Tina K. Russell

March 10, 2008

Lies and Consequences

Filed under: Uncategorized — Tags: , — Tina Russell @ 9:31 pm

Stolen Suffering – New York Times

This guy is right. The problem with lies is that they dilute the truth, and the truth–even in this age of “truthiness”–is a very important thing.

Moreover, to read a book is to express trust in the author, and the author had better not betray it. I read somewhere about authors defending David Sedaris’s many outlandish exaggerations, saying that, as a humorist, he shouldn’t be held to the same standards as, say, a journalist. That makes me sad because–though I find his writing a bit tiring–a lot of people read his books and find hope, inspiration, and a reminder to look for the amusing or insightful in the little things in life. People who read his books establish a trust, and when that trust is betrayed, it makes me sad. (And remember, you can always use disclaimers if you’re merely fudging things… the nice thing about disclaimers is that they remove pretense and force you to stand on the quality of your writing. Part of what people find enthralling about David Sedaris is that he writes, supposedly, true stories about a fairly average life. When he makes his embellishments, he’s selling the readers on a false premise, and that’s deplorable.)

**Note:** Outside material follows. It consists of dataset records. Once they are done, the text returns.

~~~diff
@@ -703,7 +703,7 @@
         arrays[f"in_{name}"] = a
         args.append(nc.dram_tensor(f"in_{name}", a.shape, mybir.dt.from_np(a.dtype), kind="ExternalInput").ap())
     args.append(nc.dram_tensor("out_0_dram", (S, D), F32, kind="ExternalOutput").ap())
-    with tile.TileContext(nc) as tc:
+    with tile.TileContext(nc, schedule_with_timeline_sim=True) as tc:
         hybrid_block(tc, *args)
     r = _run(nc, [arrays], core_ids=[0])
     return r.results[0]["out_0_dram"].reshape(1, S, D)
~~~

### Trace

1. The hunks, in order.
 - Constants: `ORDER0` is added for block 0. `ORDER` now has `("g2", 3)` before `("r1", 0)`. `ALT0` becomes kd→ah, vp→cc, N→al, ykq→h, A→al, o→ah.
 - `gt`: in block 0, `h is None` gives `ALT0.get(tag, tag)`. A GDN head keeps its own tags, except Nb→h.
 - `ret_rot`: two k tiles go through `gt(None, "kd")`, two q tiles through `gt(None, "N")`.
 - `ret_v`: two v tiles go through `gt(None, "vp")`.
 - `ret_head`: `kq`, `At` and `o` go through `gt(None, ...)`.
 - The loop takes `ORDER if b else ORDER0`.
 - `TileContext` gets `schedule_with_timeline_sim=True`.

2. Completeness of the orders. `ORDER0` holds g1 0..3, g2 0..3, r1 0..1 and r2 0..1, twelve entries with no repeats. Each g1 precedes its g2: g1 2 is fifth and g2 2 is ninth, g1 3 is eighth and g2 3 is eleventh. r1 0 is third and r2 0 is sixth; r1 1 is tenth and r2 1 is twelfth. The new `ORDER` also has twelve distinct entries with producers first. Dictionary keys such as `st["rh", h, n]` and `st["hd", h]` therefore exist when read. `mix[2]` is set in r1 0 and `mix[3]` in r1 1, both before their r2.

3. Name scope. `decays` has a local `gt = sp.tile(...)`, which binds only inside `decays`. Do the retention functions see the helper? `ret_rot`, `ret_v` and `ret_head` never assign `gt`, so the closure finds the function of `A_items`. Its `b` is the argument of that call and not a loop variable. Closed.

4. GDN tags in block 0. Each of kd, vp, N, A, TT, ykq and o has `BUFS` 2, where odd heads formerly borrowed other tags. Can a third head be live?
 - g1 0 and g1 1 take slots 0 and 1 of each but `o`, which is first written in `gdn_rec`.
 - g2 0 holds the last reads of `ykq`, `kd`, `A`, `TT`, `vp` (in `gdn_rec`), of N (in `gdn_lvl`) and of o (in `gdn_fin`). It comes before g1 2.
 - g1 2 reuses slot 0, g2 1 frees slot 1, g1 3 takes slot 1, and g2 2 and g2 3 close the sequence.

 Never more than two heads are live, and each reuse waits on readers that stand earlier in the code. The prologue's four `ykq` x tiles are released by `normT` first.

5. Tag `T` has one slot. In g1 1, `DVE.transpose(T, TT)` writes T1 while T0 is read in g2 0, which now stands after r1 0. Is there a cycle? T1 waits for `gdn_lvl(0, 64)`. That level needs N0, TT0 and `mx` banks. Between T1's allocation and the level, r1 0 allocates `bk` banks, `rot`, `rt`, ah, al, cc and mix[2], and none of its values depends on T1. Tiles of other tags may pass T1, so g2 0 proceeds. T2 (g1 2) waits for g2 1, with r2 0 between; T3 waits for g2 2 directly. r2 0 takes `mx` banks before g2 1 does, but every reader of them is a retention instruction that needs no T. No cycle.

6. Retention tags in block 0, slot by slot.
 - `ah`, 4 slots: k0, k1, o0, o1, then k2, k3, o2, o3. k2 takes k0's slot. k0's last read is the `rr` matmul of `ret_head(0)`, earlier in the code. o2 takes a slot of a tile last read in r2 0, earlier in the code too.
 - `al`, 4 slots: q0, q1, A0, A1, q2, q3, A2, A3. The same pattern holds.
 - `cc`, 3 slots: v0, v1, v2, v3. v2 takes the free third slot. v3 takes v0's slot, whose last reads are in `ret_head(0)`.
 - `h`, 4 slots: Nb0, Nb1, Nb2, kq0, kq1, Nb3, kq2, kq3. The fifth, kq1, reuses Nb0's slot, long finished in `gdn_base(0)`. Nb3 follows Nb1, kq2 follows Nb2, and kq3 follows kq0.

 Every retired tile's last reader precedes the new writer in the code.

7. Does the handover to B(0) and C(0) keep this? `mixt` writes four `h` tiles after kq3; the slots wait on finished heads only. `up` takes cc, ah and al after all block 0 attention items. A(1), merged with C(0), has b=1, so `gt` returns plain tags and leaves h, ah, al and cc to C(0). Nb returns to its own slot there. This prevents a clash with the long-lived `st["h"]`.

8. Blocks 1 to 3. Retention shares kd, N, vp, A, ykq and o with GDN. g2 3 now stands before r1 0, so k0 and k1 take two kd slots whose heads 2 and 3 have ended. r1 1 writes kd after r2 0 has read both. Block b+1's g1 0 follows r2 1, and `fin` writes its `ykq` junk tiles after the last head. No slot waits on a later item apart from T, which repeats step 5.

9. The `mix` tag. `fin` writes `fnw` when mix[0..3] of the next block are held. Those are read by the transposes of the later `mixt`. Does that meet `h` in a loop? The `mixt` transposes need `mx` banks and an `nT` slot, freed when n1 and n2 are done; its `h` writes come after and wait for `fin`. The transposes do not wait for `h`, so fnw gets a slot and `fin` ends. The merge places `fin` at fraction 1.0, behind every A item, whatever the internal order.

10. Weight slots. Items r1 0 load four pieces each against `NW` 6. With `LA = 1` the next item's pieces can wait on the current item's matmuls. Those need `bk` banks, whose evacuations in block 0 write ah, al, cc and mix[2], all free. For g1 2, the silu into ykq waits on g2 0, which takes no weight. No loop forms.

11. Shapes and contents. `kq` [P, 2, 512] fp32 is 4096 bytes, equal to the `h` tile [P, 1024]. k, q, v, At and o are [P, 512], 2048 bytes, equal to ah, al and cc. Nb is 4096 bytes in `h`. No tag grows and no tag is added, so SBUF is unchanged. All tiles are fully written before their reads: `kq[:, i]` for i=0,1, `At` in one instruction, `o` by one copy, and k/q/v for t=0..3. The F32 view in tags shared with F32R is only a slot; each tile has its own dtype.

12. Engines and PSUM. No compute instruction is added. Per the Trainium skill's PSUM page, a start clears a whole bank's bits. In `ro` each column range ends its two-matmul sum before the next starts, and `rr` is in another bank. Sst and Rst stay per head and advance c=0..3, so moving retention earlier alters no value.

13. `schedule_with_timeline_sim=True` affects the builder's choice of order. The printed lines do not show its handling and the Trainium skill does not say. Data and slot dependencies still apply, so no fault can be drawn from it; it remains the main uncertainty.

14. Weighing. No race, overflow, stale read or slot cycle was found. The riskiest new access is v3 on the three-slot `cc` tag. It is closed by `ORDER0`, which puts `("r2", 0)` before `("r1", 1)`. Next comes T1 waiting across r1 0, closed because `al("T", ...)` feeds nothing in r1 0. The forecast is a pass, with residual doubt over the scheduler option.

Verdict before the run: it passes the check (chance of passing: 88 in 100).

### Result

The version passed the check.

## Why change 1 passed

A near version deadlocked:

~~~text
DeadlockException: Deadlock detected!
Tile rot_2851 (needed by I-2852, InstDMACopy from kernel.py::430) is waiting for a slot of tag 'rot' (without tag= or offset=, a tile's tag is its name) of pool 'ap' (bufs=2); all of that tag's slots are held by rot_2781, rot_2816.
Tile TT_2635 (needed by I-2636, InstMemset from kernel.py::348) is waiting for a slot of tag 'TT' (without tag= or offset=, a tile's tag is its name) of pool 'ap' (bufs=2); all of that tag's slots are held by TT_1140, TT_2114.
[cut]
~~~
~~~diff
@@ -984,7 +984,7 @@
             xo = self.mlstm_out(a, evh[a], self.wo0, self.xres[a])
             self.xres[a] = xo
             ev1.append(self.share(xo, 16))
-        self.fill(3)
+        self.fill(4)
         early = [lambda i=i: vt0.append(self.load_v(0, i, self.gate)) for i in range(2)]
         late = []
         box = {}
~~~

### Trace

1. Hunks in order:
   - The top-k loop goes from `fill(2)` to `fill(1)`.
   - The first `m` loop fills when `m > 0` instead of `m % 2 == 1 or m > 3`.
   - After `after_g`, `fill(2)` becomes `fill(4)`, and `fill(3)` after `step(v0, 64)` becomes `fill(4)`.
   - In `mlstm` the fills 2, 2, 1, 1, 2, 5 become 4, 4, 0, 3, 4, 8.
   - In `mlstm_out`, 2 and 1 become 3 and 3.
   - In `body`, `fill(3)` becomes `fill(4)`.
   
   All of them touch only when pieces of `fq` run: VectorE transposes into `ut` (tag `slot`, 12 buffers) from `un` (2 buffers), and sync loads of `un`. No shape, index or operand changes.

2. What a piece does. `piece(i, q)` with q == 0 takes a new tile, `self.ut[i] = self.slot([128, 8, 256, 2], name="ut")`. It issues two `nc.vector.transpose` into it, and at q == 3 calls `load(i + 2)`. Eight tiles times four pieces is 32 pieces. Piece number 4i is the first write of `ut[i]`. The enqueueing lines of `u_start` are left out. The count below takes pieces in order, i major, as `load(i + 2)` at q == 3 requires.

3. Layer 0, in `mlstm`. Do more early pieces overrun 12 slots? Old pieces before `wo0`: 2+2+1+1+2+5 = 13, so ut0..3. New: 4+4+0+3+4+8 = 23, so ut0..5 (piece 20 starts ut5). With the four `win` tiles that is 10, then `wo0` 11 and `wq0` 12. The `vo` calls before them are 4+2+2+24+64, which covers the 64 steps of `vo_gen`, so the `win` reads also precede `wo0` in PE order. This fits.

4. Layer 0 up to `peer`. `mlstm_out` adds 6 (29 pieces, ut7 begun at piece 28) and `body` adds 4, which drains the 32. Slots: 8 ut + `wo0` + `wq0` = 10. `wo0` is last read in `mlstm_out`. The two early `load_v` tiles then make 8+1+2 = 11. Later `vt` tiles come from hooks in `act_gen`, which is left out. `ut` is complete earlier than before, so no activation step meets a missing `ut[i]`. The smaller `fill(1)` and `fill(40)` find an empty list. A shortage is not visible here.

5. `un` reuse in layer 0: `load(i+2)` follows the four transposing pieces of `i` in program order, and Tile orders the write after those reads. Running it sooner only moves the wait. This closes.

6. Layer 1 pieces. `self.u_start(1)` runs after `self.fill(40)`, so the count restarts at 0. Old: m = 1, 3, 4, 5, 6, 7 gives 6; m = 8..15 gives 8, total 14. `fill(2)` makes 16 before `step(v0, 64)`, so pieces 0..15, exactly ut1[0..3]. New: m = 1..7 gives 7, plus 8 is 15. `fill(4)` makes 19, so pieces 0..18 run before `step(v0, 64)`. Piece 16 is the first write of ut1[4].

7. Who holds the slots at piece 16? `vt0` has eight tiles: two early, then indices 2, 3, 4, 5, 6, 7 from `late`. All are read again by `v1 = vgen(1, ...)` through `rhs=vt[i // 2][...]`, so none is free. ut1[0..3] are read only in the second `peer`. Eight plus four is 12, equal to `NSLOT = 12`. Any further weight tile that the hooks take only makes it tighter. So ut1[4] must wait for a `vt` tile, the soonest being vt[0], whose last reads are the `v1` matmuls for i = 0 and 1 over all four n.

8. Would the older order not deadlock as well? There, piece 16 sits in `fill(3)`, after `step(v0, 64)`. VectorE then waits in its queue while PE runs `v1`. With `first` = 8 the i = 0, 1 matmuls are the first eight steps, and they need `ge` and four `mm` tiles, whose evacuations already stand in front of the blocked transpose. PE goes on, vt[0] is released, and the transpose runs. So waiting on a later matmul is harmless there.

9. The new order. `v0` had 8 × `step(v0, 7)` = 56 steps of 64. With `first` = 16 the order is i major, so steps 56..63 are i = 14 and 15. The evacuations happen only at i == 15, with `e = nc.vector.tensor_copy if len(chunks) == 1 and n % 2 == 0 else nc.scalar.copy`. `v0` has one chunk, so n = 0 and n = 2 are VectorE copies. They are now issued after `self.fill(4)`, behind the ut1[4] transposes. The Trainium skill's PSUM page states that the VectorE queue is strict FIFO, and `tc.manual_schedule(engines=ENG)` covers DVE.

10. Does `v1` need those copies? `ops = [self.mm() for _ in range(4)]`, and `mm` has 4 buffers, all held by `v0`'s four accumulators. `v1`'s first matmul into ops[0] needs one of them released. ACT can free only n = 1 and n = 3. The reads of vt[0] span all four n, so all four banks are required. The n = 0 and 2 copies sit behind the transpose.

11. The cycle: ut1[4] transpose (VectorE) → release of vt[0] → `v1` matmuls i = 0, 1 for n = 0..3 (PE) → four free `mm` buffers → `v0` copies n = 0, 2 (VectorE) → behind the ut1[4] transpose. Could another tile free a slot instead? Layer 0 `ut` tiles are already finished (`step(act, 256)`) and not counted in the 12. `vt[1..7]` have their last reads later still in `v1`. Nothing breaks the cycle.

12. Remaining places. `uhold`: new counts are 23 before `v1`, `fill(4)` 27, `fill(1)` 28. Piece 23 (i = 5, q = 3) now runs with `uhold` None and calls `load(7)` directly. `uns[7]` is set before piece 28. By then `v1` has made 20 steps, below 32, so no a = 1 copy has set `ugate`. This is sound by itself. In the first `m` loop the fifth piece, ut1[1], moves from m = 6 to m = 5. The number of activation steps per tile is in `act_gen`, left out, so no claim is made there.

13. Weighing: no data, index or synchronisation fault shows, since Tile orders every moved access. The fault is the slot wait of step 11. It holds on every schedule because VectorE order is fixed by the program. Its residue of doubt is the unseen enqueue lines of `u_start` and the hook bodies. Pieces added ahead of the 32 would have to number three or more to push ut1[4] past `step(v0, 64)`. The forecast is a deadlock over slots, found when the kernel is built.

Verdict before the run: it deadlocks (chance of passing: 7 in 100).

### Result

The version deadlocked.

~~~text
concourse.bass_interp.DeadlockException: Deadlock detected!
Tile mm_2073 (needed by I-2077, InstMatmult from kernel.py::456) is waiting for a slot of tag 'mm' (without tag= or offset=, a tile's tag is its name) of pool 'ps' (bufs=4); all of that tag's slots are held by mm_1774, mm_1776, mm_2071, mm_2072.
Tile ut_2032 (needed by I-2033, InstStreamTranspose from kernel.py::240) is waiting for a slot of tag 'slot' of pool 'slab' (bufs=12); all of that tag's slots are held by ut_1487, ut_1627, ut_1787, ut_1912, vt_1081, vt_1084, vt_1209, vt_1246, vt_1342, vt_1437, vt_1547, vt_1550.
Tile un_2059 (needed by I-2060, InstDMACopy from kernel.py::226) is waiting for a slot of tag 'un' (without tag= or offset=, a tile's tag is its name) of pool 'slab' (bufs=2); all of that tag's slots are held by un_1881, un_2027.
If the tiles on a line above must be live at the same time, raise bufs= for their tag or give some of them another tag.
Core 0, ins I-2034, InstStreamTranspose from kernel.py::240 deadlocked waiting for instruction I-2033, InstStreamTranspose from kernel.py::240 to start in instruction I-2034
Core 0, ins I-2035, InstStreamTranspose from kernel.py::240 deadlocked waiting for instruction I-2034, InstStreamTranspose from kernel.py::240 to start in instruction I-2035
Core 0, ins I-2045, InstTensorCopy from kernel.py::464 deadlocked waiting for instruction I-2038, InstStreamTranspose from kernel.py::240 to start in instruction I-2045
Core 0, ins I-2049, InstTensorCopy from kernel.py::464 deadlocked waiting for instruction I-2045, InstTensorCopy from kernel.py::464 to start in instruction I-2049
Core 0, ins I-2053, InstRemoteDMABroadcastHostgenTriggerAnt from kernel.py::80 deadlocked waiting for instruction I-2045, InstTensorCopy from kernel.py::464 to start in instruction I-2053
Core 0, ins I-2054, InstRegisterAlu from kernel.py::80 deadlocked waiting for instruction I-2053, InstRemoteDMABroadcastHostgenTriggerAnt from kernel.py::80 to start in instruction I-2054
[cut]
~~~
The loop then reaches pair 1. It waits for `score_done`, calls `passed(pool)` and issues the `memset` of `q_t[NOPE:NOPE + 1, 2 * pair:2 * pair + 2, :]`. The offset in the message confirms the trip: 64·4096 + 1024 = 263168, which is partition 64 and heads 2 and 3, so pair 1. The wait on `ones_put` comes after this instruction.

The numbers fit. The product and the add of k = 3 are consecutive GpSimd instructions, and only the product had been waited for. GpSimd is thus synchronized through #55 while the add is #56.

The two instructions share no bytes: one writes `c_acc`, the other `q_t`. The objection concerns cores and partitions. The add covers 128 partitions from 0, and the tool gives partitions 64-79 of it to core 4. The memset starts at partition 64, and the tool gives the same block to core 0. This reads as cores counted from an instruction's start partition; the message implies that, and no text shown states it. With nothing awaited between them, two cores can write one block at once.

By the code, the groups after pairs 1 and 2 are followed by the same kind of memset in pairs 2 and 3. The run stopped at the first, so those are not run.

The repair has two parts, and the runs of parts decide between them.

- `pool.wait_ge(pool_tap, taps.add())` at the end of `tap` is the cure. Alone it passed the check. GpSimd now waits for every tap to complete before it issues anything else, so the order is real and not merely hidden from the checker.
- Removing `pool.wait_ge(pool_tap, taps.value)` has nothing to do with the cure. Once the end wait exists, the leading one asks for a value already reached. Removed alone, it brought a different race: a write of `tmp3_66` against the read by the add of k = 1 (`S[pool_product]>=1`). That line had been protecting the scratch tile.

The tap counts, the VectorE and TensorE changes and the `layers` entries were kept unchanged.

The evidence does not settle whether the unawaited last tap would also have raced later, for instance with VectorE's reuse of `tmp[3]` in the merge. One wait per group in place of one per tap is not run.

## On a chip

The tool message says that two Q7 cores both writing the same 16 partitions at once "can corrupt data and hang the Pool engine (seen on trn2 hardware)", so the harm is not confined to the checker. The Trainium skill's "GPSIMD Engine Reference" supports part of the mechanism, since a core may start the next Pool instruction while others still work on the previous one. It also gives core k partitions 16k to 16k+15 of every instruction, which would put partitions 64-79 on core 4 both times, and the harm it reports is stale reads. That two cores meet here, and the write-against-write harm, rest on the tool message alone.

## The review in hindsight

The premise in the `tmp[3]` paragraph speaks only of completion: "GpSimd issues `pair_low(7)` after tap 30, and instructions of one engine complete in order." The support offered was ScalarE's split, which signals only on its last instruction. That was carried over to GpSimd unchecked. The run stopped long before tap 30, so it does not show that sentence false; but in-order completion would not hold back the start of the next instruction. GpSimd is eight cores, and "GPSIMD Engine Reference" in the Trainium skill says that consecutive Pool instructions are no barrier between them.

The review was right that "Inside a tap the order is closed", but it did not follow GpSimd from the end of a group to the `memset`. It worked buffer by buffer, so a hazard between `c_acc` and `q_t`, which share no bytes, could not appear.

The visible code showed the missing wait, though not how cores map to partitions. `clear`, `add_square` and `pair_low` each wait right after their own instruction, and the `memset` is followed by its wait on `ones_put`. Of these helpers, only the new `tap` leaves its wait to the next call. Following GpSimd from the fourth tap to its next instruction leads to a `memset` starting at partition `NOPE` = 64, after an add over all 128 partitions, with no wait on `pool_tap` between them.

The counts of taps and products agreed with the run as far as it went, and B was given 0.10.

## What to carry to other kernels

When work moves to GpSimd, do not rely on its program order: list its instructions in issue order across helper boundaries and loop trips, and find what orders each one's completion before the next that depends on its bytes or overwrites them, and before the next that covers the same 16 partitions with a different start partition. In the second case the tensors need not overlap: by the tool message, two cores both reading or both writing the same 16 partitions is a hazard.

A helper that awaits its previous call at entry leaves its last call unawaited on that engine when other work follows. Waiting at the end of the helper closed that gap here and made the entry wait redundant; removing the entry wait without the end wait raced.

Of course, the op-ed linked above isn’t about humor novels, or exaggerations; it’s about gut-wrenching, soul-searching memoirs that have recently turned out to be complete fabrications. I express often that I feel that we are slipping too deeply into moral relativism and forgetting the basic concepts of right and wrong, of good and evil, and–as is relevant here–truth and falsehood. The author is right that we need to bring back the truth, and start giving it the respect it deserves.